The cluster enforces specific limits on memory and CPU requests to facilitate parallel compiles and training jobs. These limits can be adjusted based on your requirements.
Identify Queued Jobs
When the cluster’s resources are fully utilized, any newly submitted jobs will be queued until capacity becomes available. Your Python client code will display messages like this:
INFO: Poll ingress status: Waiting for job running, current job status: Queueing, msg: job queueing, waiting for lock grant. Cluster status: 3 execute job(s) queued before current job, systems in use: 1
INFO: Poll ingress status: Waiting for job running, current job status: Queueing, msg: job queueing, waiting for lock grant. Cluster status: 2 execute job(s) queued before current job, systems in use: 1
You can obtain a full list of running and queued jobs on the cluster with the csctl tool:
csctl get jobs
NAME AGE DURATION PHASE SYSTEMS USER LABELS DASHBOARD
wsjob-000000000001 18h 20s RUNNING systemCS2_1, systemCS2_2 user2 model=gpt3-tiny https://grafana.cerebras.local/d/WebHNShVz/wsjob-dashboard?orgId=1&var-wsjob=wsjob-000000000001
wsjob-000000000002 1h 6m25s QUEUED user2 model=neox,team=ml https://grafana.cerebras.local/d/WebHNShVz/wsjob-dashboard?orgId=1&var-wsjob=wsjob-000000000002
wsjob-000000000003 10m 2m01s QUEUED user1 model=gpt3-tiny https://grafana.cerebras.local/d/WebHNShVz/wsjob-dashboard?orgId=1&var-wsjob=wsjob-000000000003
Detect OOM Failures
When a job fails due to an out of memory (OOM) error, your client logs will contain messages like:
reason: "OOMKilled"
message: "Pod: job-operator.wsjob-kqsejfzmjxefkf9vyruztv-coordinator-0 exited with code 137 The pod was killed due to an out of memory (OOM) condition where the current memory limit is 32Gi."
You can also view OOM events in the wsjob dashboard.

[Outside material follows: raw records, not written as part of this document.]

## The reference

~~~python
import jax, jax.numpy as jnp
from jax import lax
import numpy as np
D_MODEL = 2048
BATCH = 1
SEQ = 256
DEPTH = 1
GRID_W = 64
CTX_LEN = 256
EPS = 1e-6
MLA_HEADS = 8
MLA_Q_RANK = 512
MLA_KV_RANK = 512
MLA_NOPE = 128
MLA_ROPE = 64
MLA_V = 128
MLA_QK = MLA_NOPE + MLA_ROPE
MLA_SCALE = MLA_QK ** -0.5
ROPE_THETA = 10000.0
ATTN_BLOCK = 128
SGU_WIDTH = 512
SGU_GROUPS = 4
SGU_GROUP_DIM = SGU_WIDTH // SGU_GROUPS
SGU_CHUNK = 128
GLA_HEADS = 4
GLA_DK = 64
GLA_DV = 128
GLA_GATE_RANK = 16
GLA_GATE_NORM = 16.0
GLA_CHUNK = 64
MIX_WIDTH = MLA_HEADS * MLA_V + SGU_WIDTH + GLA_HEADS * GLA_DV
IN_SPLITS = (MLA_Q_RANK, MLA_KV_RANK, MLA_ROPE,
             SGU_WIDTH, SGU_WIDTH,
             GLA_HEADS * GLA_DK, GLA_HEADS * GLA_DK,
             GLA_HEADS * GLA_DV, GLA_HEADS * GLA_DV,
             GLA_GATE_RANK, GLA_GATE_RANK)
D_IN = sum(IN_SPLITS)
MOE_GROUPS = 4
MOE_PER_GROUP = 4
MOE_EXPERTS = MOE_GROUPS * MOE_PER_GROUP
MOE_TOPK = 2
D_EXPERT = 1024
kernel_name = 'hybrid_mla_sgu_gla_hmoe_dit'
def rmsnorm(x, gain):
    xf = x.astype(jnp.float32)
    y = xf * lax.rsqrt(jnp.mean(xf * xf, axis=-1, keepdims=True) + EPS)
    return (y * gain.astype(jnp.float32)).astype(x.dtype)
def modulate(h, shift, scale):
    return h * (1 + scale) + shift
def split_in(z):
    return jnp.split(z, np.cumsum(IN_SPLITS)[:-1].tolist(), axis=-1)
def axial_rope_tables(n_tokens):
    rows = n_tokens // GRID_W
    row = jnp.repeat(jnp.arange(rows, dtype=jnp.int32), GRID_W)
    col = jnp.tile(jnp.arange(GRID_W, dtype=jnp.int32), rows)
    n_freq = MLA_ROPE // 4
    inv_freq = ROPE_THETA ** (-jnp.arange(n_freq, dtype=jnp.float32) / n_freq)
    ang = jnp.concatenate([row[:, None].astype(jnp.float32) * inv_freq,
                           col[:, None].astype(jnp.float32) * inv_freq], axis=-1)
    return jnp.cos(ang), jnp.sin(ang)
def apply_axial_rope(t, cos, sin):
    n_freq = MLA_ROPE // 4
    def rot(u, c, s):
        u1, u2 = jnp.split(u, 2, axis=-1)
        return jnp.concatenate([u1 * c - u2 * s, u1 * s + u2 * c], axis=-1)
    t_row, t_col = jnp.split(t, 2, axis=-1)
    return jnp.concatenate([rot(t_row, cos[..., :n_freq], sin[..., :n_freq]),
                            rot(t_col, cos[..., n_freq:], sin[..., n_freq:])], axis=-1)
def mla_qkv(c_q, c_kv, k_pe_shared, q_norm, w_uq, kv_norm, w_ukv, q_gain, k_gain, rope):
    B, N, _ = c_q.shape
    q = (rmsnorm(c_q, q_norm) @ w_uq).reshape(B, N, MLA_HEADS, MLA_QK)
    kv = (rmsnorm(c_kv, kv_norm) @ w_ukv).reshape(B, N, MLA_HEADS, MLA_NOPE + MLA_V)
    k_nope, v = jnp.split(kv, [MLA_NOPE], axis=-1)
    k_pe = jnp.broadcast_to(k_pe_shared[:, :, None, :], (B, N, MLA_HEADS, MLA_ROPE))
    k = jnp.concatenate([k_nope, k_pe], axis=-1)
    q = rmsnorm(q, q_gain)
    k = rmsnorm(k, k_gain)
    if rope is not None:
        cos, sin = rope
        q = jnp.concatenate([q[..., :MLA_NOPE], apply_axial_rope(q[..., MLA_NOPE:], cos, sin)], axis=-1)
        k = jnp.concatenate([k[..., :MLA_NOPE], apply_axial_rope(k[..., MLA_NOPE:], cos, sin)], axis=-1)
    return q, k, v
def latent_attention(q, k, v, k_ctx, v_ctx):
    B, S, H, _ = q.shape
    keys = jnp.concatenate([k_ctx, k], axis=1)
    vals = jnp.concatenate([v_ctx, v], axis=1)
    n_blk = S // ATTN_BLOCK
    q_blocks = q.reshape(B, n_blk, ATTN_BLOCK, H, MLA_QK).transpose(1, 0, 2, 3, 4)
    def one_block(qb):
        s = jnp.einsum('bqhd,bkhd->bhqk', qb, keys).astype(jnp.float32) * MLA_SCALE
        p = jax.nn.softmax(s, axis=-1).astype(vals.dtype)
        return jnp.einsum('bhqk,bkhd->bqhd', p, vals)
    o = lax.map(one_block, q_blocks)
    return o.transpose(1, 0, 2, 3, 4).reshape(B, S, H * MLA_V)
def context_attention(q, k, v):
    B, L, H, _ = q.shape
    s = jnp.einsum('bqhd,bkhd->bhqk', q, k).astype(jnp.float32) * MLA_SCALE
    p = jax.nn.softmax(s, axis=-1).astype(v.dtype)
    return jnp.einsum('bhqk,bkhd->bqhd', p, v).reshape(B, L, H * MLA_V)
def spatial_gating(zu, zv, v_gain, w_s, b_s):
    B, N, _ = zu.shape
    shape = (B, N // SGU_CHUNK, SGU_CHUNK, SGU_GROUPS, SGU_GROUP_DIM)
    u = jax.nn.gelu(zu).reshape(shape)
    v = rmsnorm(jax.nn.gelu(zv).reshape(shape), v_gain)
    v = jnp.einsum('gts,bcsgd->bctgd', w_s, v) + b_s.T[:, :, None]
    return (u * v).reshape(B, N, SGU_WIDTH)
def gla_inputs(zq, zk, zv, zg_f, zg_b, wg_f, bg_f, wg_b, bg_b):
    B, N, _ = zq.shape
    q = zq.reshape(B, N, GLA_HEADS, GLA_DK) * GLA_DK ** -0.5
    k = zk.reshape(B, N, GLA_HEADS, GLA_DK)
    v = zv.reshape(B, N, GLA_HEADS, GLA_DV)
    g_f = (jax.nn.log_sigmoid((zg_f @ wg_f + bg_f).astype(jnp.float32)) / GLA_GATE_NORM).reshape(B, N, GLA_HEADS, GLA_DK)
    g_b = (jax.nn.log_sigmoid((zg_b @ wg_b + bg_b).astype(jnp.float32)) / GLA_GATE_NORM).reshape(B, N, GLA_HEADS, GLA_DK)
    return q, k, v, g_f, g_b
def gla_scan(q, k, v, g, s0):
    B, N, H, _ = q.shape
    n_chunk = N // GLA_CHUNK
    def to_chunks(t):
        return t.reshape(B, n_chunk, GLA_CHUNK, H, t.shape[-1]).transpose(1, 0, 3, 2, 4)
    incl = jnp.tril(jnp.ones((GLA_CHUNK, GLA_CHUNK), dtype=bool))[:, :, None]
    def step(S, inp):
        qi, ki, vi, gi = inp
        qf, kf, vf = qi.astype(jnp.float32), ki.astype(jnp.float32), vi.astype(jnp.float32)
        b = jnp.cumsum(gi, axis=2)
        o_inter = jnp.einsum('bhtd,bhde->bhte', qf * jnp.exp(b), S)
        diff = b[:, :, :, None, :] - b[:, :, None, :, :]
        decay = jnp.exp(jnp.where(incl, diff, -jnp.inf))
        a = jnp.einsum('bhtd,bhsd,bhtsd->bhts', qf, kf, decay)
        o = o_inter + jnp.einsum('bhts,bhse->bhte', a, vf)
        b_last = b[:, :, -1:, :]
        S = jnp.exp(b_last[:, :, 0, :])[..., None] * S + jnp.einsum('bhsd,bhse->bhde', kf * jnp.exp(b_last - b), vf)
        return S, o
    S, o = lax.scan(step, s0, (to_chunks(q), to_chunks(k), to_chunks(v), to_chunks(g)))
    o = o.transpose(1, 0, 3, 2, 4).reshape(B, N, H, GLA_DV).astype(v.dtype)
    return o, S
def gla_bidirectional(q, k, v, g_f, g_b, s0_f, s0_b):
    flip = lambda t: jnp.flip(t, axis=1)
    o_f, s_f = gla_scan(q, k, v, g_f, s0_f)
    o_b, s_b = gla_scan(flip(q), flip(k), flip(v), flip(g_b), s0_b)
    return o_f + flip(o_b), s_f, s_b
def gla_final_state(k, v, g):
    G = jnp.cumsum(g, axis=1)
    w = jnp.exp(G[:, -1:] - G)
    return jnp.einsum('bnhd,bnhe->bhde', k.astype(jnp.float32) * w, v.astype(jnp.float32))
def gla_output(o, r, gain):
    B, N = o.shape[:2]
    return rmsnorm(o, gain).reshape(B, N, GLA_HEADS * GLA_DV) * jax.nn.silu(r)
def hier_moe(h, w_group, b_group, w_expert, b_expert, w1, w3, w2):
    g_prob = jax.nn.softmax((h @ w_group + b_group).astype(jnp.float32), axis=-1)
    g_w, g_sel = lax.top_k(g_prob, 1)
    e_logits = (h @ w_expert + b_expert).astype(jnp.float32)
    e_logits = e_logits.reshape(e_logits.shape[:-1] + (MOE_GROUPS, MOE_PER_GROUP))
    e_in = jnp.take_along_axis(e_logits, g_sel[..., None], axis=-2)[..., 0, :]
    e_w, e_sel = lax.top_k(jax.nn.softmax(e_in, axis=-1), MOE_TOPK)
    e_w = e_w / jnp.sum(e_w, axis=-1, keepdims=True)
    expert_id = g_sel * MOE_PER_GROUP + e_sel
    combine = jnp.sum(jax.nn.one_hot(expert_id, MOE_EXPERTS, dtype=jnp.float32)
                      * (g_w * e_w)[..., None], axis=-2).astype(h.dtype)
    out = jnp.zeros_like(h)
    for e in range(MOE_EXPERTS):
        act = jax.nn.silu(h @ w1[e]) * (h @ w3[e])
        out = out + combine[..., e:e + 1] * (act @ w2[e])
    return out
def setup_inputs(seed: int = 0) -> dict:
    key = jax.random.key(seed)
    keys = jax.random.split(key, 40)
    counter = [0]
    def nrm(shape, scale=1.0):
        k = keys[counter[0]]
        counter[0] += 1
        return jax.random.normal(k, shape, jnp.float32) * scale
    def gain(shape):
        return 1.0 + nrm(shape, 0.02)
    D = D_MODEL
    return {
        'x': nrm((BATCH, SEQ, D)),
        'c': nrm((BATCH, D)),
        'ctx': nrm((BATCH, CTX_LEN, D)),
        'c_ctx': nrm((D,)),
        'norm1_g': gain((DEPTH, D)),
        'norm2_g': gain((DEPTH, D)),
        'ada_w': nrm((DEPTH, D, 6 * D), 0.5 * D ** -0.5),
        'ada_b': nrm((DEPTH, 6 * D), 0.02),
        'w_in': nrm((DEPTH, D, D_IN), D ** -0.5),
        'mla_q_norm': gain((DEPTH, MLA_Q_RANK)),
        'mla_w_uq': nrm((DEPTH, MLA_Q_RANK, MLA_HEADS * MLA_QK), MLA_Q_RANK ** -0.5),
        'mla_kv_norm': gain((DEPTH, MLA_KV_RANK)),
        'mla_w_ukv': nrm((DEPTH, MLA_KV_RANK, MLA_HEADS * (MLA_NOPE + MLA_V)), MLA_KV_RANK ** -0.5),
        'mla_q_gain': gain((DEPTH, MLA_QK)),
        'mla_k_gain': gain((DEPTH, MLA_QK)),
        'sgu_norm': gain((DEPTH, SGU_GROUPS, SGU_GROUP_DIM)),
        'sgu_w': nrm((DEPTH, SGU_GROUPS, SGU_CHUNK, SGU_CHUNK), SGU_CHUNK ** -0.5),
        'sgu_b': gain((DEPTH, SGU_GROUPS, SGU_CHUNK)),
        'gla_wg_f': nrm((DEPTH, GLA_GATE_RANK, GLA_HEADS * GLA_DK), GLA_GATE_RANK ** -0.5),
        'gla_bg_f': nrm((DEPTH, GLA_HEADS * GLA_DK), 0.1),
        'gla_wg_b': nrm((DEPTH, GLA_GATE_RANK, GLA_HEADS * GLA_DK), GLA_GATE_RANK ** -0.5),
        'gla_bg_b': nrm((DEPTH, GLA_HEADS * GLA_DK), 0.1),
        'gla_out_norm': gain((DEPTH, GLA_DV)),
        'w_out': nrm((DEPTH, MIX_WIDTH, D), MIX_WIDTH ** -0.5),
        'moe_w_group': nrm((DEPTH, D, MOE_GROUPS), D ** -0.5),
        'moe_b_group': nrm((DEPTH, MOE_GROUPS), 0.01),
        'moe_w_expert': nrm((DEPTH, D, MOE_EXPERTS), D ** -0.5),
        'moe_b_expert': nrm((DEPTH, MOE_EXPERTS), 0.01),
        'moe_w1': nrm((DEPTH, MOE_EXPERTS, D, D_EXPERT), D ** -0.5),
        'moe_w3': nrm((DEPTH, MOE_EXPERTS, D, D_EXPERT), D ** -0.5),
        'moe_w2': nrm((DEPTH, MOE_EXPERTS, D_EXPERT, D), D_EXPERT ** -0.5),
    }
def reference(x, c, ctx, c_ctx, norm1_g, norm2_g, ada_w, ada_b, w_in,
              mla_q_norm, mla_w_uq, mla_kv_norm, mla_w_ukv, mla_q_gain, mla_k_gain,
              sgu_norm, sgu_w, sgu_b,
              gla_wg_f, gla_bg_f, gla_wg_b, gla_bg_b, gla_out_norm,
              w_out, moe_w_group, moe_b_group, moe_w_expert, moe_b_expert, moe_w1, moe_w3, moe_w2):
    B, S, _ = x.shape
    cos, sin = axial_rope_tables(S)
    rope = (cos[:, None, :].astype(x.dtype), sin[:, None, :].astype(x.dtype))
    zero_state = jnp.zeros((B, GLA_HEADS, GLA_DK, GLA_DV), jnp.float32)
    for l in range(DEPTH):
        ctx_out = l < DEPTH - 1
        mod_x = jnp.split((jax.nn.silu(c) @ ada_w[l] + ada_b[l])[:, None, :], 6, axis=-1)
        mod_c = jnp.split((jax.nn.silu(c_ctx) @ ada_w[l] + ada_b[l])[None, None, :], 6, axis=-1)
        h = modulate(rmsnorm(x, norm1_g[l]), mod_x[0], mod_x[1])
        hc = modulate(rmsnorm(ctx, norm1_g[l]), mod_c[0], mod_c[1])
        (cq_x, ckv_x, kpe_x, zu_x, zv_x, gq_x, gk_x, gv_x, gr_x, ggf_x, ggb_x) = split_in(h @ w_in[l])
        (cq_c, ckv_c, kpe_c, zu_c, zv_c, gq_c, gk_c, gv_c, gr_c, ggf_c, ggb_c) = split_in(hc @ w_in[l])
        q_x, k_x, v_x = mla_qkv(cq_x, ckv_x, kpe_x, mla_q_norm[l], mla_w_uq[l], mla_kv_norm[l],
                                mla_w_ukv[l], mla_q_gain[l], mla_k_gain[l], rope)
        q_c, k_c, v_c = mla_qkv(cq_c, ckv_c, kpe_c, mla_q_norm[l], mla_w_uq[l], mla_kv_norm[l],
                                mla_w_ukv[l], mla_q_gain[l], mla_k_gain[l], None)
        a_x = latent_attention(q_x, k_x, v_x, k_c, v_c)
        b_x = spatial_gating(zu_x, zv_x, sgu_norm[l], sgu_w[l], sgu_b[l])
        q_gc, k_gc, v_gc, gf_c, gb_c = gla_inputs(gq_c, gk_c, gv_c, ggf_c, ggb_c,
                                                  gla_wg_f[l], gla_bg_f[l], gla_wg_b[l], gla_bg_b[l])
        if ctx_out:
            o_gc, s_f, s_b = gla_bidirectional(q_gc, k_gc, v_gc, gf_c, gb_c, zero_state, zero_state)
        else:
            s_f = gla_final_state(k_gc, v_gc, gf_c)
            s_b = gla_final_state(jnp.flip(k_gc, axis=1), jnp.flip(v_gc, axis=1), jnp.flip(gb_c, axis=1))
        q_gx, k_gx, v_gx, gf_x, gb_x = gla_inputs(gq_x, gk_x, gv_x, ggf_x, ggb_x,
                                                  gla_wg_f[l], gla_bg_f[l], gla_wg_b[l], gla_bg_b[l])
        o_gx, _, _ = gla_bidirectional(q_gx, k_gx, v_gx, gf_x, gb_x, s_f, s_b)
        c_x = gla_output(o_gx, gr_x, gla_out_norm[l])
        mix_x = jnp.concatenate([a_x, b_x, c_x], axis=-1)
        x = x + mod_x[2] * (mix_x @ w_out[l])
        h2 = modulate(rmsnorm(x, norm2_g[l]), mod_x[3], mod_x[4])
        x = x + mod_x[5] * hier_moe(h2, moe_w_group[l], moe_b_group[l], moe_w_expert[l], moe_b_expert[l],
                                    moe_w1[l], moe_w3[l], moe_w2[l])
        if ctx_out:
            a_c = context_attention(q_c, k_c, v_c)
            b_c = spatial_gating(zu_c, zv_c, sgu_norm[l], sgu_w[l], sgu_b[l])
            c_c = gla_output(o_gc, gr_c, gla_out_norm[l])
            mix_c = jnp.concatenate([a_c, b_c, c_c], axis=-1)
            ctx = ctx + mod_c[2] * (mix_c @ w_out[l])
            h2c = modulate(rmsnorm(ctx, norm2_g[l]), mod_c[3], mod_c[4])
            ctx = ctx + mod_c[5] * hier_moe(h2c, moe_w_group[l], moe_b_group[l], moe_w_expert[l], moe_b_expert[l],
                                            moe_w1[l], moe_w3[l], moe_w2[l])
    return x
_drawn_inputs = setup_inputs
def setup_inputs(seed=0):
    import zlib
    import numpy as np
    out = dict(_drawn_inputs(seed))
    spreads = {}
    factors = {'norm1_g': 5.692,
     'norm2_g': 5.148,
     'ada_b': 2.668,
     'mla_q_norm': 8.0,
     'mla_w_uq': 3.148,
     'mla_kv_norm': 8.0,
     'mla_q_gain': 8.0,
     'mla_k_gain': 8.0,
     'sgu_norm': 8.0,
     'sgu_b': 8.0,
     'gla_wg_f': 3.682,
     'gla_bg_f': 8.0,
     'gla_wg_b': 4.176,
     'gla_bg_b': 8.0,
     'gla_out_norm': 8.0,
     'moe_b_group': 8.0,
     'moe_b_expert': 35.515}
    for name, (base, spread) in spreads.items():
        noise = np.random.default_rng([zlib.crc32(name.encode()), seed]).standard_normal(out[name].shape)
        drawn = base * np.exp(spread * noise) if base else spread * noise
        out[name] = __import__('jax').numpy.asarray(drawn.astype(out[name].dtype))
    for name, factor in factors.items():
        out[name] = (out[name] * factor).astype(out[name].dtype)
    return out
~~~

Fig. 15 OOM software error in the wsjob dashboard
Identifying Resource Capacity Failures
Jobs requesting resources beyond the cluster’s capacity will fail immediately with scheduling errors like:
reason=SchedulingFailed object=wsjob-cd2ghxfqh7ksoev79rxpvs message='cluster lacks requested capacity: requested 1 node[role:management]{cpu:32, mem:200Gi} but 1 exists with insufficient capacity {cpu:64, mem:128Gi}
Troubleshooting OOM Errors
If your job fails with an OOM error, particularly in the coordinator component, you can increase the memory allocation in the runconfig
section of your yaml configuration file:
runconfig:
compile_crd_memory_gi: 100
execute_crd_memory_gi: 120
wrk_memory_gi: 120
For diagnostic purposes, you can temporarily remove memory limits by setting the value to -1 and observe the maximum memory usage in Grafana:
runconfig:
compile_crd_memory_gi: -1
Use unlimited memory settings with caution, as this can impact other users’ jobs running on the same node. A job without limits can potentially consume all available system memory.